Talk:Aufgaben:Problem 7
Did we prove the orthonormality of characters? meaning are you sure we can use them, it would make proof 13 much shorter...
Okay that doesn't make sense 13 (a) is the proof of that fact :). I see that in the ML from series 9, this was used so it's probably aright. Carl (talk) 14:30, 17 June 2015 (CEST)
I don't understand what is going on in step 0, when you calculate the number of conjugacy classes. Everything else looks good I think.

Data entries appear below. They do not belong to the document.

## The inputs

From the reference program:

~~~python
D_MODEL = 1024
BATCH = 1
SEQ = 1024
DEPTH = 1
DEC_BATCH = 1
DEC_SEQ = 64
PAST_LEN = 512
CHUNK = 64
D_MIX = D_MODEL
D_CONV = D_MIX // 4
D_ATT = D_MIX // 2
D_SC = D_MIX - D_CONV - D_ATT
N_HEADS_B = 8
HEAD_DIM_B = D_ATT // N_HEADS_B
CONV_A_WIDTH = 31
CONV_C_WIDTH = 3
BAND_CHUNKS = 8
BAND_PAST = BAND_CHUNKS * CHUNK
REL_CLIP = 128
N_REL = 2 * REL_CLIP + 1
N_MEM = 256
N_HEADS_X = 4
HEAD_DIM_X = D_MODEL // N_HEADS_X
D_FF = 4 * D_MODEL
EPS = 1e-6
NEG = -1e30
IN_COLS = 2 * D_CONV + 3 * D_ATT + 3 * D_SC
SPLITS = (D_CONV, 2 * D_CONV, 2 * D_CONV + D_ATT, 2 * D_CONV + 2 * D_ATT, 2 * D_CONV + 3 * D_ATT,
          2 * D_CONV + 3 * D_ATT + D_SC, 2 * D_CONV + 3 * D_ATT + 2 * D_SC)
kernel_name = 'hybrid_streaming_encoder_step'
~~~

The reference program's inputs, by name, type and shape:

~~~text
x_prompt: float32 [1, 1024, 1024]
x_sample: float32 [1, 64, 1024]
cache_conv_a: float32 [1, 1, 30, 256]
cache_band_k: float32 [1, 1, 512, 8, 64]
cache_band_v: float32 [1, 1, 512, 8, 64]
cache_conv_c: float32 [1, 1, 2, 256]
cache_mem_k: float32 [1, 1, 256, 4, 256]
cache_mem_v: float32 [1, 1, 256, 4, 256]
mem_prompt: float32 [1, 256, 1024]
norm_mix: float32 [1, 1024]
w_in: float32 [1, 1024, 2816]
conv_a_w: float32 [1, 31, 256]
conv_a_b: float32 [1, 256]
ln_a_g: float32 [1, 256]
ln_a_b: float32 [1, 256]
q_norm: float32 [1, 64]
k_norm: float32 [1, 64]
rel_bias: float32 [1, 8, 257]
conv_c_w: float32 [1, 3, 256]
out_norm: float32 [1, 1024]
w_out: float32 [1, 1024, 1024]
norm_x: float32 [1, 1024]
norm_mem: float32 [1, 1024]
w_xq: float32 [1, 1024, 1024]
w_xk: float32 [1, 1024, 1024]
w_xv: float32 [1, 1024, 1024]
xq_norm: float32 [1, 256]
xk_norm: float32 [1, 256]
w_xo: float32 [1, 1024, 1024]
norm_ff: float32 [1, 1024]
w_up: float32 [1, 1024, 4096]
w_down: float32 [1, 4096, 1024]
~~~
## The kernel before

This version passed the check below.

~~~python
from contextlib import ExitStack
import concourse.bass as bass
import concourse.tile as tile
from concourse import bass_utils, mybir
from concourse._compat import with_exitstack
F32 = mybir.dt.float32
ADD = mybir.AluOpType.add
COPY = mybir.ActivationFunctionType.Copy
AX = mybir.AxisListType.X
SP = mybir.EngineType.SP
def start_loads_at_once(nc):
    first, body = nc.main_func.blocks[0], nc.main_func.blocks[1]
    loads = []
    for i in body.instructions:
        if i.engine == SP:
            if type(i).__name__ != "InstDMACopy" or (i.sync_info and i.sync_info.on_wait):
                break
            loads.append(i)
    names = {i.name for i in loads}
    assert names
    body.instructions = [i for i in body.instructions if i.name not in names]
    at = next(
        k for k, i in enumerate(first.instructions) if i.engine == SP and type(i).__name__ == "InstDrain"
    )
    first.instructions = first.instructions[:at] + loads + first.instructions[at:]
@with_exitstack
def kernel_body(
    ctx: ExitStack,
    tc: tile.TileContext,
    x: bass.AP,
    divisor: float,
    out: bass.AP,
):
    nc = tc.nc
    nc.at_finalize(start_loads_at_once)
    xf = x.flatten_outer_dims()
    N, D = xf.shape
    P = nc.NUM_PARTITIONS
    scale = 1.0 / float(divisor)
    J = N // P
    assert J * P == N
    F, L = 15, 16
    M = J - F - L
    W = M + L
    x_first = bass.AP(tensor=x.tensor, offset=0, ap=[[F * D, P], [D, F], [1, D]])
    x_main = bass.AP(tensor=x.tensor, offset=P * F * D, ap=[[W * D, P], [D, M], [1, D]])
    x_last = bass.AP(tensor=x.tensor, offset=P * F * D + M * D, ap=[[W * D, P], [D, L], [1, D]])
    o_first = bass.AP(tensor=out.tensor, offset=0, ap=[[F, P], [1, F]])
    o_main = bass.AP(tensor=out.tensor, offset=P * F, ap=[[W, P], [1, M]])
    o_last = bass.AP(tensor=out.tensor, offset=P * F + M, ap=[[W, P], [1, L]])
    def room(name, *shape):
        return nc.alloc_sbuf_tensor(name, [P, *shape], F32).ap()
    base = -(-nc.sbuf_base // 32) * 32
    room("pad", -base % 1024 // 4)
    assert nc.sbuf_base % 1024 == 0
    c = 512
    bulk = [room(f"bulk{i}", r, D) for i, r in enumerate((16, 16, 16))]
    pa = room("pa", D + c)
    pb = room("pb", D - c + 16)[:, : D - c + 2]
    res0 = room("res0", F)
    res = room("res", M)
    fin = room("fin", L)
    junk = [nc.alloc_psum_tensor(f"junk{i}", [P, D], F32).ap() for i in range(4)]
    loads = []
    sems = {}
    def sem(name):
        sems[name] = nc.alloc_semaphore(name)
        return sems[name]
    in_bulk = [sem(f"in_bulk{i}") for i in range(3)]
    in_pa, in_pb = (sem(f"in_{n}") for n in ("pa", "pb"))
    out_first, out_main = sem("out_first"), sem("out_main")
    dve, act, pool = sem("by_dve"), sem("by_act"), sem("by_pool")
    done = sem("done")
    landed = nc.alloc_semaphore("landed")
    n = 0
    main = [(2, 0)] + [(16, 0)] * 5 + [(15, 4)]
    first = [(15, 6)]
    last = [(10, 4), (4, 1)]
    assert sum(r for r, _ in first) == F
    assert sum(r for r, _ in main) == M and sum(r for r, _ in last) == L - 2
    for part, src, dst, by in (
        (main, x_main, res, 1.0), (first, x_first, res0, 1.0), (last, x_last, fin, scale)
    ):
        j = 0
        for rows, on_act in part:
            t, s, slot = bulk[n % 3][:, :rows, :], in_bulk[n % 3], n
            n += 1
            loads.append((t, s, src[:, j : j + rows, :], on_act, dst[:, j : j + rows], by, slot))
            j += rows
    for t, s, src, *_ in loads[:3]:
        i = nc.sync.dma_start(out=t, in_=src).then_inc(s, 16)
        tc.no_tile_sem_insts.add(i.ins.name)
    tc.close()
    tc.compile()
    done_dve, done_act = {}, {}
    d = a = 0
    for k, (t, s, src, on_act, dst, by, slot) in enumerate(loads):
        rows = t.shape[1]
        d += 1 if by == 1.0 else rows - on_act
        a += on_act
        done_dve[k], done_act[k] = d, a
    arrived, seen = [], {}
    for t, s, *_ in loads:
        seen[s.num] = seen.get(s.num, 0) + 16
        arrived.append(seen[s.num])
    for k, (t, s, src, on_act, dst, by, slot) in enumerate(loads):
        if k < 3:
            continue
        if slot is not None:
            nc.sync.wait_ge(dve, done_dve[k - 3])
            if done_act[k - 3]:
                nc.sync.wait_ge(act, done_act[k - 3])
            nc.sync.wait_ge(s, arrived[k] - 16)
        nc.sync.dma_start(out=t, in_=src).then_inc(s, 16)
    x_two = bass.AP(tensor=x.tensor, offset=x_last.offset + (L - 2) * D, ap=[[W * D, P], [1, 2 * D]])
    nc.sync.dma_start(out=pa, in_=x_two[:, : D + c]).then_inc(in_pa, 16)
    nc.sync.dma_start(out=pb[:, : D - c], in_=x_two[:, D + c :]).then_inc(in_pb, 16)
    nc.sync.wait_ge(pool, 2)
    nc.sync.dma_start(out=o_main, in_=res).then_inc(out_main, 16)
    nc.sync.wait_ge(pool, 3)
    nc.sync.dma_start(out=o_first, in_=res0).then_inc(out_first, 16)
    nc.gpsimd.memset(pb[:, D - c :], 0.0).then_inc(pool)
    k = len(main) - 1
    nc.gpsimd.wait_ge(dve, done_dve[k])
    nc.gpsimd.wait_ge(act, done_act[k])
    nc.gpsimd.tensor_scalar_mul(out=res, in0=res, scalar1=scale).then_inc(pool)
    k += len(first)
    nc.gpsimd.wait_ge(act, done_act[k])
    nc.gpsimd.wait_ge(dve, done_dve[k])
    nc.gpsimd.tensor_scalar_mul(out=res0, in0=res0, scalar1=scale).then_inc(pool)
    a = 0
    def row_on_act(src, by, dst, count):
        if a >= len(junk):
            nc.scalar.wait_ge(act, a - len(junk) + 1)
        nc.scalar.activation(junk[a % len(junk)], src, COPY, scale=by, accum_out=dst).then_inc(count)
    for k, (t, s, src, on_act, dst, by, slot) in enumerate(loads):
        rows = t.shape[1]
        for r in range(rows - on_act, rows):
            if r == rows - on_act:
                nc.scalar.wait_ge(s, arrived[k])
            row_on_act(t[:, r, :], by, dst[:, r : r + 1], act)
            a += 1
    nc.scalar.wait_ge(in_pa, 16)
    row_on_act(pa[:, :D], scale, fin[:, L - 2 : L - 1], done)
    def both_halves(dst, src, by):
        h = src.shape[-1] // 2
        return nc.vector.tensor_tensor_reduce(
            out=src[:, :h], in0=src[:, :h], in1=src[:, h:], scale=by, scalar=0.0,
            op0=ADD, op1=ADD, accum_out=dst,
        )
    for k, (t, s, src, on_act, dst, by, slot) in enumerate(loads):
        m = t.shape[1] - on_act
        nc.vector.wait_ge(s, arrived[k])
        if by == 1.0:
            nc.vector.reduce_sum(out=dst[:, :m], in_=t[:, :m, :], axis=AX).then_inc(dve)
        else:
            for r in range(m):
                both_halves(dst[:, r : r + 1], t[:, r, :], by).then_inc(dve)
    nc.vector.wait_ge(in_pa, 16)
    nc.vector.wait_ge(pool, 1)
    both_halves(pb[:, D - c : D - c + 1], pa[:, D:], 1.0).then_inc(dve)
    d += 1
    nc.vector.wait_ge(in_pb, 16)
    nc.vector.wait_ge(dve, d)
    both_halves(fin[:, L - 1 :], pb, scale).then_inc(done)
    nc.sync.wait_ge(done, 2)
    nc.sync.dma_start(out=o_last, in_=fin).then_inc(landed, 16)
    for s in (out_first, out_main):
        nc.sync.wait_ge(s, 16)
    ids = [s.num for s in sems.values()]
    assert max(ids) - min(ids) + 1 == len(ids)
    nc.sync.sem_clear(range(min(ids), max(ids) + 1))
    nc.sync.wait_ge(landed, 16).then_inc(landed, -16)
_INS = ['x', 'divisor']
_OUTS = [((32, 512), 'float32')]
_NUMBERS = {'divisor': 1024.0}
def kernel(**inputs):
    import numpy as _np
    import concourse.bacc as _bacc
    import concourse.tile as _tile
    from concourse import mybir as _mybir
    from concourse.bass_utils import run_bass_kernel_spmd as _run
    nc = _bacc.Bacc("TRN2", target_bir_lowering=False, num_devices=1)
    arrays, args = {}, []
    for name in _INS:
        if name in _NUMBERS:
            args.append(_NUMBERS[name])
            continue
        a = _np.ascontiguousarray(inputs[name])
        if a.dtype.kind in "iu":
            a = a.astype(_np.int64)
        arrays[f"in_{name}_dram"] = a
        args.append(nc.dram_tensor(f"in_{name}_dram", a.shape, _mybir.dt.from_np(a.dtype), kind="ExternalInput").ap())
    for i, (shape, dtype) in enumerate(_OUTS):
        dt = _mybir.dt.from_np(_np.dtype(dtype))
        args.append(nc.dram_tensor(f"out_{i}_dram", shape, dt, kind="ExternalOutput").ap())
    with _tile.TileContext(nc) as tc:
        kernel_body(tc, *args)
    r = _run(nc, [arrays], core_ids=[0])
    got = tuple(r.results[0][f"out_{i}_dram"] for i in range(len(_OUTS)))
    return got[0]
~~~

Carl (talk) 16:55, 3 July 2015 (CEST)
With alternative Step 5 you can do this exercise without using the orthogonality of the characters, if in Step 4 you can show that the tenor product of an irreducible rep. and a one dimesional rep. is again irreducible (shouldn't be very difficult). Though it seems unlike that this would be the way to go, the exercise gets to long for the exam, making this irrelevant :)
Carl (talk) 23:27, 6 July 2015 (CEST)
In step 5: Is there a reason why we can't just propose that
- \(\rho^{(5)} = \rho^{std \otimes std} - \rho^{triv} - \rho^{std} - \rho^{ sgn \otimes std }\)
defines another irrep and then just show that it indeed is irreducable? This would save a few lines.
--Nik (talk) 15:57, 30 July 2015 (CEST)
No, but you could claim that \( \rho^{std \otimes std} \simeq \rho^{triv} \oplus \rho^{std} \oplus \rho^{ sgn \otimes std } \oplus \rho^{(5)} \), which is probably what you mean. This was the previous version, I just thought that this was to much to propose, but for no real reason.
Carl (talk) 11:33, 31 July 2015 (CEST)
Ok, will use that then. Thanks!
--Nik (talk) 10:38, 1 August 2015 (CEST)
In Step 4 it's enough to show that \(\left(\chi^{sgn\otimes std }, \chi^{sgn\otimes std }\right)_G = 1 \), isn't it?
I think she used that if it's 1 then it's irreducible as well in her solution for S3. If not one would have to show that it's also zero with the missing representation, not?
Beni (talk) 11:13, 1 August 2015 (CEST)
On second thought I can't see why it is not enough that the character is different, so yes it should be enough.